The zeta potential is the effective potential of the particle at the slipping plane. The surface zeta potential is the extrapolated zeta potential of a flat surface as obtained from the measurement of probe particles as a function of distance from a charged surface.

Details of the measurement technique are described in this application note on surface zeta and with an example application for silica material. Watch the training video for the surface zeta method on the Malvern youtube channel.

Q: ­How can we measure z-potential of a solid powder, it cannot be dissolved in any liquid, it should be measured in solid state?­

Zeta potential is a system parameter, that describes the electrostatic potential at the slipping plane of diffusing particles in an aqueous medium. Zeta potential cannot be measured in air or in solid form. If the powder can be dispersed in a liquid for example water, then the zeta potential of the dispersed particles in that liquid can be measured as long as the particle size is smaller than 100 micron and sedimentation is slow enough to allow completion of phase plot data of suitable quality.

See also this technical note on maximum size 100 microns for zeta potential.

Q: ­Why is the region of colloidal instability at +/- 30 mV?  Is 30 mV close to the thermal energy at room temperature?­

That is an excellent point.

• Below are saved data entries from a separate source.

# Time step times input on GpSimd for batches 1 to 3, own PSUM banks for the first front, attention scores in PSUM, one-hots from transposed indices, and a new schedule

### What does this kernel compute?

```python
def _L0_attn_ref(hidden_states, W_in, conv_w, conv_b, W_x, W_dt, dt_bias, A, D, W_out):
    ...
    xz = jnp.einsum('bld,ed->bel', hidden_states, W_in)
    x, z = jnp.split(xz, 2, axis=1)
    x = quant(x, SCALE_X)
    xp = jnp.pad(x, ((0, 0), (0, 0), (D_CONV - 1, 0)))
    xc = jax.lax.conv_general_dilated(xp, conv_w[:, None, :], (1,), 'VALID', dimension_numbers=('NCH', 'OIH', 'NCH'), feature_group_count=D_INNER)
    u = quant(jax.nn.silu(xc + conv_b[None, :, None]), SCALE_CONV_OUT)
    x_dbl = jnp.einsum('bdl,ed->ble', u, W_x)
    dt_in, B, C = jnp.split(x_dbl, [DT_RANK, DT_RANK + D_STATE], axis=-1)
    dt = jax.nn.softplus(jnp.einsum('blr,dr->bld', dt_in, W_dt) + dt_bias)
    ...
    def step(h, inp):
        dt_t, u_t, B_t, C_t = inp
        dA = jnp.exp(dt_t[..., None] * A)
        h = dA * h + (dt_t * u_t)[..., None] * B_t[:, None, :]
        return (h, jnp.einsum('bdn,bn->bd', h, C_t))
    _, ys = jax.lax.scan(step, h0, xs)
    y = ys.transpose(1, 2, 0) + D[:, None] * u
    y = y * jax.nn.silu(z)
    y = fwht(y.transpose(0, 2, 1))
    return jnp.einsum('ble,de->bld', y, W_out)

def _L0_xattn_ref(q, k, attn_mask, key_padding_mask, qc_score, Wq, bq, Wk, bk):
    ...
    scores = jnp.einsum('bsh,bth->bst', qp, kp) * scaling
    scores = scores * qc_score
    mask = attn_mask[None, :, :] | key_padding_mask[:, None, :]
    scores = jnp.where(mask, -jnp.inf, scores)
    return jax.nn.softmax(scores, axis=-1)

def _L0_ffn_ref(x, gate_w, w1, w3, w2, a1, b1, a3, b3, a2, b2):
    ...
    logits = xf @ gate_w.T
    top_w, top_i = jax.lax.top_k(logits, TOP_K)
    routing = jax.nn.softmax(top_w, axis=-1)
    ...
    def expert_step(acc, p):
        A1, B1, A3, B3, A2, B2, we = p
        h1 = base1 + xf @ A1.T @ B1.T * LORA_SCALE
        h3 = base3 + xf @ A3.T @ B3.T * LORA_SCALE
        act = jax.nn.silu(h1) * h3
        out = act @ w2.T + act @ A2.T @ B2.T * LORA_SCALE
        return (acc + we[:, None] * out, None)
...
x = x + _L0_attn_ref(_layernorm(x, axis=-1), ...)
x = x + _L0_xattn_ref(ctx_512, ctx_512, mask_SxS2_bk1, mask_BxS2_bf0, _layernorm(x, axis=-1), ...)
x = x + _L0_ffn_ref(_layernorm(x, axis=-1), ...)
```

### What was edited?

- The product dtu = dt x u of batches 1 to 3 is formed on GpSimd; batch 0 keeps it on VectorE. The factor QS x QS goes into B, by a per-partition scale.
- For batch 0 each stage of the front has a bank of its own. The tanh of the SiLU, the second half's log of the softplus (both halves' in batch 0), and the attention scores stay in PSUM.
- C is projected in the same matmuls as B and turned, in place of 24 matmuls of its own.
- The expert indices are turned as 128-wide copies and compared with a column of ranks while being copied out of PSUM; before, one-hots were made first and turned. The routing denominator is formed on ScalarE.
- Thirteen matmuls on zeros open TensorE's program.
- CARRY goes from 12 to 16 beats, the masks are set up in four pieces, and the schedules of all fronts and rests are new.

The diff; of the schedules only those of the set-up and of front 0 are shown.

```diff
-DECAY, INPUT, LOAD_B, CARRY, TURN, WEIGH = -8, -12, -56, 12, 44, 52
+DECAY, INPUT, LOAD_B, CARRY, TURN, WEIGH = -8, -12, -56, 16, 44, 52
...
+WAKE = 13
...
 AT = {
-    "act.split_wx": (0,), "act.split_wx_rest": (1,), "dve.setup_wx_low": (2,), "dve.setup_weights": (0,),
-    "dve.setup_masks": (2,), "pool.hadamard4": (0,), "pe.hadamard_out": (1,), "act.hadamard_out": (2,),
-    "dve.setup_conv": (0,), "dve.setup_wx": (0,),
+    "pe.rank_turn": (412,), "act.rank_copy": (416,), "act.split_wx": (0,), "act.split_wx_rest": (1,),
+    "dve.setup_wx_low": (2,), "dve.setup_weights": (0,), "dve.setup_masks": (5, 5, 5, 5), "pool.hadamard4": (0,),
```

The rule of thumb of 30mV came from experimental experience. At that voltage, the electrostatic repulsion between particles is typically stronger than the random thermal Brownian motion, and prevents particles from accidentally “running into each other“.

Q: ­How to stabilize zeta potential readings in disposable cells for a suspension where the zeta results are moving around? And also can you provide a general idea as to what concentration should be used for zeta potential measurement in a disposable cell?­

Some advice is given in the “Expert Advice” tab during live measurements, as well as when highlighting related repeated runs. If there is more or less a consistent trend in one direction, then this may be a temperature effect. The sample may need more time to equilibrate before starting the measurement, or it may be prudent to include a wait time in between repeated runs if Joule heating is causing the drift.

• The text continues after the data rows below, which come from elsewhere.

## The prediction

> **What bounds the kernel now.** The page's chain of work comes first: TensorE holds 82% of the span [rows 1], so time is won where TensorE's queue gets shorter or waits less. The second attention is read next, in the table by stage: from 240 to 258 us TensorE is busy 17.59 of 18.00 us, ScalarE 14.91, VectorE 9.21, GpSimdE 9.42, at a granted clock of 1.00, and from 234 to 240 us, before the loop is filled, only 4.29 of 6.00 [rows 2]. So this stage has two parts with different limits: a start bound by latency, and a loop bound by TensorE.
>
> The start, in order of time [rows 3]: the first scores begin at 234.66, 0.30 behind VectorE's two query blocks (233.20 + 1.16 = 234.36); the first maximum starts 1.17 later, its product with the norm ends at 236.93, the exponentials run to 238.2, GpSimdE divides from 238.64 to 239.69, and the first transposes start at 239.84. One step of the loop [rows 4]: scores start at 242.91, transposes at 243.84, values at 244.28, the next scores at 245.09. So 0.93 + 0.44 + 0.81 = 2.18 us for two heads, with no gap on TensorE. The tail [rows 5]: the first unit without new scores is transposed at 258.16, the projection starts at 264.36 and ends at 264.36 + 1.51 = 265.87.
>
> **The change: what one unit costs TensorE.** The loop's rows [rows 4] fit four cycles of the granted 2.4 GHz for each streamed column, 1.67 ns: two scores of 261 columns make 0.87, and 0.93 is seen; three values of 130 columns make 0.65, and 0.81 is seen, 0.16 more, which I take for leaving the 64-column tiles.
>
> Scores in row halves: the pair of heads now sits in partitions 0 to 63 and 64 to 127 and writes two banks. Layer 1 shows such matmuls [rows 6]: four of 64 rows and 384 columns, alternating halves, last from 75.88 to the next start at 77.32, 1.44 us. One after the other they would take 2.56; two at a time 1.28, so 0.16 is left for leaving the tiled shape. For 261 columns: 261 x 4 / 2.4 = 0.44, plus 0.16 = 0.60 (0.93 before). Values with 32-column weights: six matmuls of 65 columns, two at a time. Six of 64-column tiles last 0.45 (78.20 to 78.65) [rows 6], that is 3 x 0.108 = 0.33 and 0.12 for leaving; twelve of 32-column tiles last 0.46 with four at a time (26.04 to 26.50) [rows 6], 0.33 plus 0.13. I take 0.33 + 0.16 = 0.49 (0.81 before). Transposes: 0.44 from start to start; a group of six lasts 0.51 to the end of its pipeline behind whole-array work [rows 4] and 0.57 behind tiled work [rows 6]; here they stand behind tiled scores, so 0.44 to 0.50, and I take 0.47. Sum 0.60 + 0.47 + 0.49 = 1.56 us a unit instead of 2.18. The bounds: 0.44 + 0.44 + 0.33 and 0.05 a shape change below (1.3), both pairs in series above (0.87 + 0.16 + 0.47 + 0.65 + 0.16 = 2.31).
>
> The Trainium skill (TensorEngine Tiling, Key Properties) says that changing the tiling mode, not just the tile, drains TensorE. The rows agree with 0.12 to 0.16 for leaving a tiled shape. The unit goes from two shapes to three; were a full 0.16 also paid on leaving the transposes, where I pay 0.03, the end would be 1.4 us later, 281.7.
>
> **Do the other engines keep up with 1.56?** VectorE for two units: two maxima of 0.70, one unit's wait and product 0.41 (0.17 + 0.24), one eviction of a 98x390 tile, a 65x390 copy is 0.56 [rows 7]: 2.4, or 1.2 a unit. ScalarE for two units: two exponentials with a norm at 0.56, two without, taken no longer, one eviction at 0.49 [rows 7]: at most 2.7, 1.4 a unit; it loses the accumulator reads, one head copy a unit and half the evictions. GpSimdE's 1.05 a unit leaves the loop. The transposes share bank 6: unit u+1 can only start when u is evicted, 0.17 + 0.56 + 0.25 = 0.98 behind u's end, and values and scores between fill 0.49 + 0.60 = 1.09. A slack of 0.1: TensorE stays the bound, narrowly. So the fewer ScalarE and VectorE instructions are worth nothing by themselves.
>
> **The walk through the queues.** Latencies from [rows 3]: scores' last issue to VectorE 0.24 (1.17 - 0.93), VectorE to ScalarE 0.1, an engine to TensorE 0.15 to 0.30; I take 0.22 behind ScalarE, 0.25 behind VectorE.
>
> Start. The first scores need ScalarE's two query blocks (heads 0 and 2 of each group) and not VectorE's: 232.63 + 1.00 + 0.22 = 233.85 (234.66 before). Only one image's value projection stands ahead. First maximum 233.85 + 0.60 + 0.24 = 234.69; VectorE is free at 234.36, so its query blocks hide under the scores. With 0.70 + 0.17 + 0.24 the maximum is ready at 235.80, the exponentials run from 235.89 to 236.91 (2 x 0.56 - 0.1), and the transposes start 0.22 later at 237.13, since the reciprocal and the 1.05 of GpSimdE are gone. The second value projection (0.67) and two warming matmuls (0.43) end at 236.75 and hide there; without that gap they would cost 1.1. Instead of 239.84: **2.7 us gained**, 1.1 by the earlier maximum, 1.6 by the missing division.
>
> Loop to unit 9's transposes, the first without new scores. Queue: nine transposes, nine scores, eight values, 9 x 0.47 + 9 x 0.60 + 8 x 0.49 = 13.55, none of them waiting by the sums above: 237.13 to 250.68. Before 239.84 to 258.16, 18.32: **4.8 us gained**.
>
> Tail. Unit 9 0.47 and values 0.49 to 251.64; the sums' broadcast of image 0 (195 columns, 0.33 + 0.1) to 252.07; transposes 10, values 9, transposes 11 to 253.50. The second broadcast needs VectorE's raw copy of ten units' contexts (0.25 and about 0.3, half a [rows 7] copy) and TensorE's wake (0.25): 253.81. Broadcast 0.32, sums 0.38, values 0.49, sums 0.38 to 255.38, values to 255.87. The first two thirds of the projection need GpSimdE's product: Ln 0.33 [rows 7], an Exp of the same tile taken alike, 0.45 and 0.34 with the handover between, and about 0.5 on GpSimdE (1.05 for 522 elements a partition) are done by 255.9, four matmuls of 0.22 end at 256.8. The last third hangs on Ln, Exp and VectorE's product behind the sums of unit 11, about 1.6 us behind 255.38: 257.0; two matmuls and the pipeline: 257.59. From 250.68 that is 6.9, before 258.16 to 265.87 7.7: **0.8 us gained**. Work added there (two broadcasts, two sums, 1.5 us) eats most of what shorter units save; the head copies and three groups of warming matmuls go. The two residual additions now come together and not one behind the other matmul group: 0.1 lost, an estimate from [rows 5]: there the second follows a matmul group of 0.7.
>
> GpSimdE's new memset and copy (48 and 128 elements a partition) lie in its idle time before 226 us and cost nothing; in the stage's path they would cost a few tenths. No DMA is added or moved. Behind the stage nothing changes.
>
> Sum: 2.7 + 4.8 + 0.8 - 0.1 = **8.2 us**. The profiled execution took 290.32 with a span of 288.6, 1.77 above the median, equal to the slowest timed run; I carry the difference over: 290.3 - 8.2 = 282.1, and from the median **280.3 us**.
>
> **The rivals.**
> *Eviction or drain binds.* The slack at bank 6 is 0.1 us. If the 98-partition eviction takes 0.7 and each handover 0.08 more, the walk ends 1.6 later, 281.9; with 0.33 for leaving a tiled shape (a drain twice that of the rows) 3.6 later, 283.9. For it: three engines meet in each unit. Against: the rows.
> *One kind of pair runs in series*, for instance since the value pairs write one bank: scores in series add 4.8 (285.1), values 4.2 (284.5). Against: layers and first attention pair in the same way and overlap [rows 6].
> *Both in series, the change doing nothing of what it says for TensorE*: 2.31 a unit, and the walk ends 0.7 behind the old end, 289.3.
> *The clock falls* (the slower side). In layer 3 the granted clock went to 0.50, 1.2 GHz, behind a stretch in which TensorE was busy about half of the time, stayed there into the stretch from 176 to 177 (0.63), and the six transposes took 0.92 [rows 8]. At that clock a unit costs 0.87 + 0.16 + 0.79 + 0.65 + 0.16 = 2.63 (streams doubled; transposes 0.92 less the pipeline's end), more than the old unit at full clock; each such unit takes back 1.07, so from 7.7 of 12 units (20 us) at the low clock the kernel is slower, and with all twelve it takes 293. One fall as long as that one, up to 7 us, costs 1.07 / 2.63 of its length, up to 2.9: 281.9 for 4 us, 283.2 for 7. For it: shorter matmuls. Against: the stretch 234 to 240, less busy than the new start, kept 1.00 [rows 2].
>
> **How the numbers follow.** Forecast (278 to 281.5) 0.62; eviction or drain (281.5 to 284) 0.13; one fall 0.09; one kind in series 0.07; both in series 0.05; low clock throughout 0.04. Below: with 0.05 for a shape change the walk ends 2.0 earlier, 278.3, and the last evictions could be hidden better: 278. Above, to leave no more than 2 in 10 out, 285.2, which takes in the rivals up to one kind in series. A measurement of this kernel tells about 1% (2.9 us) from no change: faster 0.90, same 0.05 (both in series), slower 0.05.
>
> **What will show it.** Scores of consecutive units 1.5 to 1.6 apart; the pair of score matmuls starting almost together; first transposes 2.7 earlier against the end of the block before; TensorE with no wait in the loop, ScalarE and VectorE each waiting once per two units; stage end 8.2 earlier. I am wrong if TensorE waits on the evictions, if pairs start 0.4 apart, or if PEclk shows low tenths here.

The count rate for the zeta measurement should be sufficient to obtain a good phase plot. The zeta quality report should flag this if the counts are too low. This could be overcome by increasing the concentration of the sample. (An exception to this recommendation are absorbing samples, here reducing the concentration may improve since light has to pass through the cuvette to get to the detector on the other side of the cuvette). The Zetasizer should be able to handle a wide range of sample concentrations as long as enough unscattered light is transmitted. As a vague rule: if one can read a newspaper through the sample, then it should be OK for measurements (incidentally this also applies to traditional 90-degree scattering optics for size measurements).

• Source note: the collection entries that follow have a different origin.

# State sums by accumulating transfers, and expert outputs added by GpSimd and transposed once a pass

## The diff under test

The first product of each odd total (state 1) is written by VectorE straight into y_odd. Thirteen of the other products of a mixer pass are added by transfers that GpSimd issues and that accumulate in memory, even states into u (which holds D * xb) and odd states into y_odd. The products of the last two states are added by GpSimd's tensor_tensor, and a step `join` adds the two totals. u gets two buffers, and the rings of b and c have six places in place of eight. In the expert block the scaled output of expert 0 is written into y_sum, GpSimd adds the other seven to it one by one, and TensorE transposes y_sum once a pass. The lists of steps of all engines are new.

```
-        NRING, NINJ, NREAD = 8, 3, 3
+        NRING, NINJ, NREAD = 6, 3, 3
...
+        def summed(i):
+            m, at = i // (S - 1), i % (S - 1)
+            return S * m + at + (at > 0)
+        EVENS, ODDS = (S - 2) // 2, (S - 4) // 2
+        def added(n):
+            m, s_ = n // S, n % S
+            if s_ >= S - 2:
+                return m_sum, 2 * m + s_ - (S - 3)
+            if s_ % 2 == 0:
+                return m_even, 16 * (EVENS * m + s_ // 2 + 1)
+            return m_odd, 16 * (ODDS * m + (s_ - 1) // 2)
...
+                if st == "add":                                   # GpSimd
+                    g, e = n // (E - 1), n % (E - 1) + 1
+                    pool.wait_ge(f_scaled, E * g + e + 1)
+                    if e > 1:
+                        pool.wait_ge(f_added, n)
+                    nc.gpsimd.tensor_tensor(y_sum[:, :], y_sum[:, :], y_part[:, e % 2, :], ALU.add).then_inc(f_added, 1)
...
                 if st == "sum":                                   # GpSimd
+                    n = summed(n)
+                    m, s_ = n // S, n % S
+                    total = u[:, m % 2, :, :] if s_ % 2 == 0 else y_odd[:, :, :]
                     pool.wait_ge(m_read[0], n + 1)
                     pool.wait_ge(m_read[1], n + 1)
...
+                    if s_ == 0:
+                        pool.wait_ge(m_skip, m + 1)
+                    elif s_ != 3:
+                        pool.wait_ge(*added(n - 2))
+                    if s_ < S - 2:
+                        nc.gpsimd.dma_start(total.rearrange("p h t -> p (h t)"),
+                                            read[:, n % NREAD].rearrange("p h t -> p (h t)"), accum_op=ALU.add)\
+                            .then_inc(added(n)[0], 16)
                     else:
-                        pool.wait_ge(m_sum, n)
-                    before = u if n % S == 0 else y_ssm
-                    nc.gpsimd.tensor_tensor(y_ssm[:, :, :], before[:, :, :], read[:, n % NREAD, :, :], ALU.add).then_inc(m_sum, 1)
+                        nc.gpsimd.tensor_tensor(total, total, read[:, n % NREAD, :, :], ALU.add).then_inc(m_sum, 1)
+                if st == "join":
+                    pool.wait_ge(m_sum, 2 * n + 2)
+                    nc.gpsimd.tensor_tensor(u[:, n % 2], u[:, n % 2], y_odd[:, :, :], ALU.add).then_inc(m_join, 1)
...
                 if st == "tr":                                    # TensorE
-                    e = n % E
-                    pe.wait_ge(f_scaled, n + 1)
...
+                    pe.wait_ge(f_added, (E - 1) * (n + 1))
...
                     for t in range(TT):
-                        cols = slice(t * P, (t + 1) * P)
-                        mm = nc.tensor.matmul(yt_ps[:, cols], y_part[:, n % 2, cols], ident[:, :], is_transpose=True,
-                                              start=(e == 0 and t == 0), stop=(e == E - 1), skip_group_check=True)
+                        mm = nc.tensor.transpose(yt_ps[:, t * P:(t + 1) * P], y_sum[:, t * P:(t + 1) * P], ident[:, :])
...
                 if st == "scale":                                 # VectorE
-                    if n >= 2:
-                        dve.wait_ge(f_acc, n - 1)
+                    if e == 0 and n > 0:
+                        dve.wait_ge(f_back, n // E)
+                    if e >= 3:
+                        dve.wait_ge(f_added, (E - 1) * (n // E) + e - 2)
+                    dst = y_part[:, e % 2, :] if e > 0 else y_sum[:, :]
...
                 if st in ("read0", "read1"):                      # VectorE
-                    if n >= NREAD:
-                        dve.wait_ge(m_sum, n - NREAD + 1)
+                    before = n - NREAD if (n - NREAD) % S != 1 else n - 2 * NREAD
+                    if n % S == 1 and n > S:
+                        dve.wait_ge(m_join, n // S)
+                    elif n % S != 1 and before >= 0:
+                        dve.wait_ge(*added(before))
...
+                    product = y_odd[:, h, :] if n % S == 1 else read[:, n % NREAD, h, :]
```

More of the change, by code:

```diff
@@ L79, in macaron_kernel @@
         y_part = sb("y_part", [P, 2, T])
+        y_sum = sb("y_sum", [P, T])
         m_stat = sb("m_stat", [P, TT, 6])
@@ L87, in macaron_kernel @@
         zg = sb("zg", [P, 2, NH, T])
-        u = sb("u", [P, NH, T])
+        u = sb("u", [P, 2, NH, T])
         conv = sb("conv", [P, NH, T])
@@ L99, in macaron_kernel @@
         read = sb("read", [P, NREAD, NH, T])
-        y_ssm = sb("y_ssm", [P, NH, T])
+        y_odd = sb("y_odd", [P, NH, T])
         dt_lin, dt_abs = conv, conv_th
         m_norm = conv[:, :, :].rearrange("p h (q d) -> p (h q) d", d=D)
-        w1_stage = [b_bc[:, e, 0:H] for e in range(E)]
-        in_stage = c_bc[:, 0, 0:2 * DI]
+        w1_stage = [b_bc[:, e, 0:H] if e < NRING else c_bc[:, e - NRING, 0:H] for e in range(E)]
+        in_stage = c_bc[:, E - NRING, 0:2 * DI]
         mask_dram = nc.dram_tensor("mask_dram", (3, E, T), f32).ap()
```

Q: ­Can you talk again about the effect of salt — can you predict whether or not the PZC would change with added salt?  I am measuring iron oxide particles in DI and with added NaCl.  Thank you for a fantastic presentation!!­

The isoelectric point will only change when an effect called specific ion adsorption is taking place. So, if either the sodium Na+ or the chloride Cl- ions specifically bind to the surface of the iron oxide particles then a shift could happen. To our knowledge, there is no way to entirely predict this, except to determine it experimentally. (or try to check if research has been published, yet often particles are produced and stabilized differently, which would alter their iso electric point). Here is a graph summarizing the effect of specific and non-specific ion adsorption in Alumina samples, as observed by the overlap (non-specific) and the shift (specific ions are adsorbed) in the isoelectric point.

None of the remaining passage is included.